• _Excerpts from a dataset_
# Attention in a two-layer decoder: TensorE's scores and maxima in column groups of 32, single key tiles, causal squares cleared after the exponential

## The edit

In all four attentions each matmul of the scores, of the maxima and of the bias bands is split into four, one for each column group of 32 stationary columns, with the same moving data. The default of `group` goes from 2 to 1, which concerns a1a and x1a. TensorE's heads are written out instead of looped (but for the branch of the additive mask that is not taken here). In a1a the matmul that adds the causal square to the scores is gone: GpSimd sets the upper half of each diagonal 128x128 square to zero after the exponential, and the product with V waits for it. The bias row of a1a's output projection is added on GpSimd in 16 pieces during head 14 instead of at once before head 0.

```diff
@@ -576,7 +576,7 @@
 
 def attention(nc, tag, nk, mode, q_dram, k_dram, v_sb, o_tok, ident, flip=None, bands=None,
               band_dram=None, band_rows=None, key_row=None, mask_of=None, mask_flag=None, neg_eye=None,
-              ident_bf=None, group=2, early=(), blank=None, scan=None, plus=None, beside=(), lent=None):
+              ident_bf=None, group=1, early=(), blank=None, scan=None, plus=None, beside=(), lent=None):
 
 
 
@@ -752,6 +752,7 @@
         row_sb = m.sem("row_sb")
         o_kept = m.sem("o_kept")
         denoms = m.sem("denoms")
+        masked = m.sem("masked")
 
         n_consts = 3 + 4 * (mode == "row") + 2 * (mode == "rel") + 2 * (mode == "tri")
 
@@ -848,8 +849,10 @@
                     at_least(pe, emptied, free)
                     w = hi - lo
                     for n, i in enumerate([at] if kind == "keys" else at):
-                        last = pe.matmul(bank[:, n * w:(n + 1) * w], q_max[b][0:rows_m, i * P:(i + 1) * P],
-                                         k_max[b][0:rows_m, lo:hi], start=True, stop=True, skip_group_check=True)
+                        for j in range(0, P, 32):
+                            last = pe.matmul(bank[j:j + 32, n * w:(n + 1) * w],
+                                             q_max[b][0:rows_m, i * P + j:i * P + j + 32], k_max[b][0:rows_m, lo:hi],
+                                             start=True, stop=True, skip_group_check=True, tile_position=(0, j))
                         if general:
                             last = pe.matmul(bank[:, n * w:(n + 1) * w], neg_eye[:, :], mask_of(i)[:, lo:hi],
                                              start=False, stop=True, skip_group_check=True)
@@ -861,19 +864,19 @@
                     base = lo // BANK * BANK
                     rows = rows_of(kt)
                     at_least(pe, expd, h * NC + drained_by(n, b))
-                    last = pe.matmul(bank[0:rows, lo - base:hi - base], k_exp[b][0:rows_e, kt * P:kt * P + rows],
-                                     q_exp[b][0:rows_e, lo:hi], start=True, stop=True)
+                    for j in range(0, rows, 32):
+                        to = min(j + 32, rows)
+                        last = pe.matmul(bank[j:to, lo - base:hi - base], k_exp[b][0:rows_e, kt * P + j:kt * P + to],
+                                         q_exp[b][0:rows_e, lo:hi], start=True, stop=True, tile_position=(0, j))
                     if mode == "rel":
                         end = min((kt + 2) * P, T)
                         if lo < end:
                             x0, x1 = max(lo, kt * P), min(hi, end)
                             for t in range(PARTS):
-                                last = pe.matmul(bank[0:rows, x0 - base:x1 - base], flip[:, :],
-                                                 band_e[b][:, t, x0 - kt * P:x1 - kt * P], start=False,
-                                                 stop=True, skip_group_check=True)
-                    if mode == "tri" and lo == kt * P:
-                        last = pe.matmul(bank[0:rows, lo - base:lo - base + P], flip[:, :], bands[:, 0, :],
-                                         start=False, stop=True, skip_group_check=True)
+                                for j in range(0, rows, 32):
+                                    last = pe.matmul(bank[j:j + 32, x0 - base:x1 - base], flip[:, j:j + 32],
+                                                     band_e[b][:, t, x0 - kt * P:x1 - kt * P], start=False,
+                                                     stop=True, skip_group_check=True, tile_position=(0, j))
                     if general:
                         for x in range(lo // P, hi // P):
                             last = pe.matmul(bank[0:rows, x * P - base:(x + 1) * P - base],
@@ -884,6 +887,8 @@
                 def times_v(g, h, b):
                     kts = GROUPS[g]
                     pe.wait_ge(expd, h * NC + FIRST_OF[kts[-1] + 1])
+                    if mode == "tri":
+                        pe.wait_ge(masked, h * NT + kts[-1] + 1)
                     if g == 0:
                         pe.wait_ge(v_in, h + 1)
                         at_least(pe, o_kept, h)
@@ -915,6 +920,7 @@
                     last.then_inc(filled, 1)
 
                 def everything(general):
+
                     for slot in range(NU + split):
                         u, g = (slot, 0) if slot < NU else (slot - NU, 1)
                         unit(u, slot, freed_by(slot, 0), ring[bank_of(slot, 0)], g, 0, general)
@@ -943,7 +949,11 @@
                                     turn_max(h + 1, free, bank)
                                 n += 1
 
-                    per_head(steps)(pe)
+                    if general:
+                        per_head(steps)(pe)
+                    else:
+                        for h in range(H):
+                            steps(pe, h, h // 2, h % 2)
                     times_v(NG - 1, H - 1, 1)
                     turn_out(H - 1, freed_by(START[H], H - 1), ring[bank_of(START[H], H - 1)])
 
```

• _What you need to do_
The records above are to be copied out exactly, line for line.

• _Result_
# Attention in a two-layer decoder: TensorE's scores and maxima in column groups of 32, single key tiles, causal squares cleared after the exponential

## The edit

In all four attentions each matmul of the scores, of the maxima and of the bias bands is split into four, one for each column group of 32 stationary columns, with the same moving data. The default of `group` goes from 2 to 1, which concerns a1a and x1a. TensorE's heads are written out instead of looped (but for the branch of the additive mask that is not taken here). In a1a the matmul that adds the causal square to the scores is gone: GpSimd sets the upper half of each diagonal 128x128 square to zero after the exponential, and the product with V waits for it. The bias row of a1a's output projection is added on GpSimd in 16 pieces during head 14 instead of at once before head 0.

```diff
@@ -576,7 +576,7 @@
 
 def attention(nc, tag, nk, mode, q_dram, k_dram, v_sb, o_tok, ident, flip=None, bands=None,
               band_dram=None, band_rows=None, key_row=None, mask_of=None, mask_flag=None, neg_eye=None,
-              ident_bf=None, group=2, early=(), blank=None, scan=None, plus=None, beside=(), lent=None):
+              ident_bf=None, group=1, early=(), blank=None, scan=None, plus=None, beside=(), lent=None):
 
 
 
@@ -752,6 +752,7 @@
         row_sb = m.sem("row_sb")
         o_kept = m.sem("o_kept")
         denoms = m.sem("denoms")
+        masked = m.sem("masked")
 
         n_consts = 3 + 4 * (mode == "row") + 2 * (mode == "rel") + 2 * (mode == "tri")
 
@@ -848,8 +849,10 @@
                     at_least(pe, emptied, free)
                     w = hi - lo
                     for n, i in enumerate([at] if kind == "keys" else at):
-                        last = pe.matmul(bank[:, n * w:(n + 1) * w], q_max[b][0:rows_m, i * P:(i + 1) * P],
-                                         k_max[b][0:rows_m, lo:hi], start=True, stop=True, skip_group_check=True)
+                        for j in range(0, P, 32):
+                            last = pe.matmul(bank[j:j + 32, n * w:(n + 1) * w],
+                                             q_max[b][0:rows_m, i * P + j:i * P + j + 32], k_max[b][0:rows_m, lo:hi],
+                                             start=True, stop=True, skip_group_check=True, tile_position=(0, j))
                         if general:
                             last = pe.matmul(bank[:, n * w:(n + 1) * w], neg_eye[:, :], mask_of(i)[:, lo:hi],
                                              start=False, stop=True, skip_group_check=True)
@@ -861,19 +864,19 @@
                     base = lo // BANK * BANK
                     rows = rows_of(kt)
                     at_least(pe, expd, h * NC + drained_by(n, b))
-                    last = pe.matmul(bank[0:rows, lo - base:hi - base], k_exp[b][0:rows_e, kt * P:kt * P + rows],
-                                     q_exp[b][0:rows_e, lo:hi], start=True, stop=True)
+                    for j in range(0, rows, 32):
+                        to = min(j + 32, rows)
+                        last = pe.matmul(bank[j:to, lo - base:hi - base], k_exp[b][0:rows_e, kt * P + j:kt * P + to],
+                                         q_exp[b][0:rows_e, lo:hi], start=True, stop=True, tile_position=(0, j))
                     if mode == "rel":
                         end = min((kt + 2) * P, T)
                         if lo < end:
                             x0, x1 = max(lo, kt * P), min(hi, end)
                             for t in range(PARTS):
-                                last = pe.matmul(bank[0:rows, x0 - base:x1 - base], flip[:, :],
-                                                 band_e[b][:, t, x0 - kt * P:x1 - kt * P], start=False,
-                                                 stop=True, skip_group_check=True)
-                    if mode == "tri" and lo == kt * P:
-                        last = pe.matmul(bank[0:rows, lo - base:lo - base + P], flip[:, :], bands[:, 0, :],
-                                         start=False, stop=True, skip_group_check=True)
+                                for j in range(0, rows, 32):
+                                    last = pe.matmul(bank[j:j + 32, x0 - base:x1 - base], flip[:, j:j + 32],
+                                                     band_e[b][:, t, x0 - kt * P:x1 - kt * P], start=False,
+                                                     stop=True, skip_group_check=True, tile_position=(0, j))
                     if general:
                         for x in range(lo // P, hi // P):
                             last = pe.matmul(bank[0:rows, x * P - base:(x + 1) * P - base],
@@ -884,6 +887,8 @@
                 def times_v(g, h, b):
                     kts = GROUPS[g]
                     pe.wait_ge(expd, h * NC + FIRST_OF[kts[-1] + 1])
+                    if mode == "tri":
+                        pe.wait_ge(masked, h * NT + kts[-1] + 1)
                     if g == 0:
                         pe.wait_ge(v_in, h + 1)
                         at_least(pe, o_kept, h)
@@ -915,6 +920,7 @@
                     last.then_inc(filled, 1)
 
                 def everything(general):
+
                     for slot in range(NU + split):
                         u, g = (slot, 0) if slot < NU else (slot - NU, 1)
                         unit(u, slot, freed_by(slot, 0), ring[bank_of(slot, 0)], g, 0, general)
@@ -943,7 +949,11 @@
                                     turn_max(h + 1, free, bank)
                                 n += 1
 
-                    per_head(steps)(pe)
+                    if general:
+                        per_head(steps)(pe)
+                    else:
+                        for h in range(H):
+                            steps(pe, h, h // 2, h % 2)
                     times_v(NG - 1, H - 1, 1)
                     turn_out(H - 1, freed_by(START[H], H - 1), ring[bank_of(START[H], H - 1)])
 
```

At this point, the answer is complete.